The Inference Challenge
Serving large language models at scale presents unique challenges. Unlike training, inference is memory-bandwidth bound, and the autoregressive nature of generation means each token depends on all previous tokens.
KV Cache
The key-value cache stores attention keys and values from previous tokens, avoiding recomputation during generation. Without it, each forward pass would recompute attention over the entire context.
class KVCache:
def __init__(self, max_seq_len: int, num_heads: int, head_dim: int):
self.k_cache = torch.zeros(max_seq_len, num_heads, head_dim)

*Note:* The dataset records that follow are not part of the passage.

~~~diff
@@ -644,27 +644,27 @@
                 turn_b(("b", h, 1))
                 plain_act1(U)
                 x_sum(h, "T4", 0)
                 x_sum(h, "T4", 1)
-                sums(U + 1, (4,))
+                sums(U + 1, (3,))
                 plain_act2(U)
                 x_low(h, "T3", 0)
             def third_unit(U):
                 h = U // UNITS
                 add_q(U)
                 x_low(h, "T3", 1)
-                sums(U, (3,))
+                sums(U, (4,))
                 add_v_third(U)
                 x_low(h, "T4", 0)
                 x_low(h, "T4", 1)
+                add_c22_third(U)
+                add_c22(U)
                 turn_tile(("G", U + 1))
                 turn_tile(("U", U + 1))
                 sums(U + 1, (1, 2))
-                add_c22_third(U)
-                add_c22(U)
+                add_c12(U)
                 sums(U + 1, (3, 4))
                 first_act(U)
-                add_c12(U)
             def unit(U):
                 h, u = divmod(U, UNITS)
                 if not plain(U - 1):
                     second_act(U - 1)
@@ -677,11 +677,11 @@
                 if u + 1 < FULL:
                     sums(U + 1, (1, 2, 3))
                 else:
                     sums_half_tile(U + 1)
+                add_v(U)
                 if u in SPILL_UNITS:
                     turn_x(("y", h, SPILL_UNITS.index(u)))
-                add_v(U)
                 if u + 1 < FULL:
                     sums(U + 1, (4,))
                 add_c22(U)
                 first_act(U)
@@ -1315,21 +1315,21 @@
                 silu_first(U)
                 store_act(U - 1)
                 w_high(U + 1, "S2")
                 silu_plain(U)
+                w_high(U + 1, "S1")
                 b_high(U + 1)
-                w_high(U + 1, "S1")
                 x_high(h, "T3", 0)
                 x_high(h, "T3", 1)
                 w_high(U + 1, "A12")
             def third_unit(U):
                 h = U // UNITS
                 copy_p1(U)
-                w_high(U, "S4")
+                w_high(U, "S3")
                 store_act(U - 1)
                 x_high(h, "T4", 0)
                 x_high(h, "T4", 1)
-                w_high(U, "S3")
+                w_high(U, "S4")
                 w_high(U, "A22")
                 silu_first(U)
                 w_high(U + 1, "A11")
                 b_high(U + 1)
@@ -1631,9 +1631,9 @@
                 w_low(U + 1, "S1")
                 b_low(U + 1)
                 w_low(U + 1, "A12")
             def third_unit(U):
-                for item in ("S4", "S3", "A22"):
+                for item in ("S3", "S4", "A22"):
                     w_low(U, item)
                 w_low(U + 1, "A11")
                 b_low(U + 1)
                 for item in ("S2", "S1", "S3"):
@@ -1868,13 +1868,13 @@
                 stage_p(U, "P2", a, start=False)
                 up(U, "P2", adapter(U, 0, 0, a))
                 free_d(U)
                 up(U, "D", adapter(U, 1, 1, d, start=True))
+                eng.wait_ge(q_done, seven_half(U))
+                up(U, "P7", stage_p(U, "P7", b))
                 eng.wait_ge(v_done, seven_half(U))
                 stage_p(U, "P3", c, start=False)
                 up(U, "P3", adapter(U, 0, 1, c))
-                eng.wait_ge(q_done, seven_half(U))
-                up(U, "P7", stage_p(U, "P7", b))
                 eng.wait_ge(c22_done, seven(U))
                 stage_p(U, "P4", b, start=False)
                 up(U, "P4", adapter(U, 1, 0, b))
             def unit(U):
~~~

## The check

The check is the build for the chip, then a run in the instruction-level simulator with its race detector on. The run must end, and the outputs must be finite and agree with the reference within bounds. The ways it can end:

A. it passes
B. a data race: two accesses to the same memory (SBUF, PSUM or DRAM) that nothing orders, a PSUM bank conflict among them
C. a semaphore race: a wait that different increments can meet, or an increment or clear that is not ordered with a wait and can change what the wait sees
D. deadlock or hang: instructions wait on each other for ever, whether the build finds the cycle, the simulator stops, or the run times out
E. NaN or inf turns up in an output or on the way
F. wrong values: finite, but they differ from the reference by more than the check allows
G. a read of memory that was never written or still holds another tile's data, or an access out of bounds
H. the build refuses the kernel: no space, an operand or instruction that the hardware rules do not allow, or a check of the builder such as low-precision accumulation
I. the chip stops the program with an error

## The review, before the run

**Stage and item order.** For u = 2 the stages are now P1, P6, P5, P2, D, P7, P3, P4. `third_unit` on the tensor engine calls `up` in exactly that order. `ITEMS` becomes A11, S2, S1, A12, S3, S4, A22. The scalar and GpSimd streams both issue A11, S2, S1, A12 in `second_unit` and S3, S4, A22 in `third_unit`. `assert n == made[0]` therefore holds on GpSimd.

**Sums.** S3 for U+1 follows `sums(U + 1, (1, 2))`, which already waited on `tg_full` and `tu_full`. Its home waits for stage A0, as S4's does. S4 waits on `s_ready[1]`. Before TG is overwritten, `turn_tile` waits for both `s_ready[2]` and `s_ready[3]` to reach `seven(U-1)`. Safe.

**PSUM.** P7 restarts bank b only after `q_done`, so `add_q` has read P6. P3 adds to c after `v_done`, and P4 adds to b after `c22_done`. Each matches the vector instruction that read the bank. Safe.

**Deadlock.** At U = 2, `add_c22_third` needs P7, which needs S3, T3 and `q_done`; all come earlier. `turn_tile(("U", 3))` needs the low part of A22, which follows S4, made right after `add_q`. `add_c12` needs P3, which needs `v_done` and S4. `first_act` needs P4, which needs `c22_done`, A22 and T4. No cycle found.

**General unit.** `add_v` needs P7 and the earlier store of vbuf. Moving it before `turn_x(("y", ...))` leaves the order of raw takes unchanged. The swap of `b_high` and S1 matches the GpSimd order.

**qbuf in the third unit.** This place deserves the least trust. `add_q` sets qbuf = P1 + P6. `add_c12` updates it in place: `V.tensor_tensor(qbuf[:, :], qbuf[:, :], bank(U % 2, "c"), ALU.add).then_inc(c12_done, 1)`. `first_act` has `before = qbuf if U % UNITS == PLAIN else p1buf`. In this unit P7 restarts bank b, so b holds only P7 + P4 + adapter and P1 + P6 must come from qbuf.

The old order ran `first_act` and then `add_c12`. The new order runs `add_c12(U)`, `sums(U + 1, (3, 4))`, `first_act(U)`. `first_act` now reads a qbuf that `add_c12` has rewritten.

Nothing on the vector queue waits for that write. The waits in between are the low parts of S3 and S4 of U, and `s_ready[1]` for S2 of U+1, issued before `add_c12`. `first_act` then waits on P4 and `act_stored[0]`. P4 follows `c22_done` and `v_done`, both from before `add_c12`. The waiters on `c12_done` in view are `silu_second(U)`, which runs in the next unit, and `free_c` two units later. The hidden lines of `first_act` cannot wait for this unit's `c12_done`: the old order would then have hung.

self.v_cache = torch.zeros(max_seq_len, num_heads, head_dim)
self.current_len = 0
def update(self, k: Tensor, v: Tensor) -> tuple[Tensor, Tensor]:
self.k_cache[self.current_len] = k
self.v_cache[self.current_len] = v
self.current_len += 1
return self.k_cache[:self.current_len], self.v_cache[:self.current_len]Speculative Decoding
Use a small draft model to generate candidate tokens, then verify with the large model in parallel. When drafts are accepted, we get multiple tokens per large model forward pass.
Continuous Batching
Instead of static batching where all sequences must complete before the next batch, continuous batching allows new requests to join mid-generation, dramatically improving GPU utilization.
Quantization
Reducing model weights from FP16 to INT8 or INT4 halves or quarters memory requirements with minimal quality degradation using techniques like GPTQ and AWQ.
Conclusion
LLM inference optimization is a rapidly evolving field. The combination of KV caching, speculative decoding, and continuous batching can achieve 10–100x improvements in throughput over naive implementations.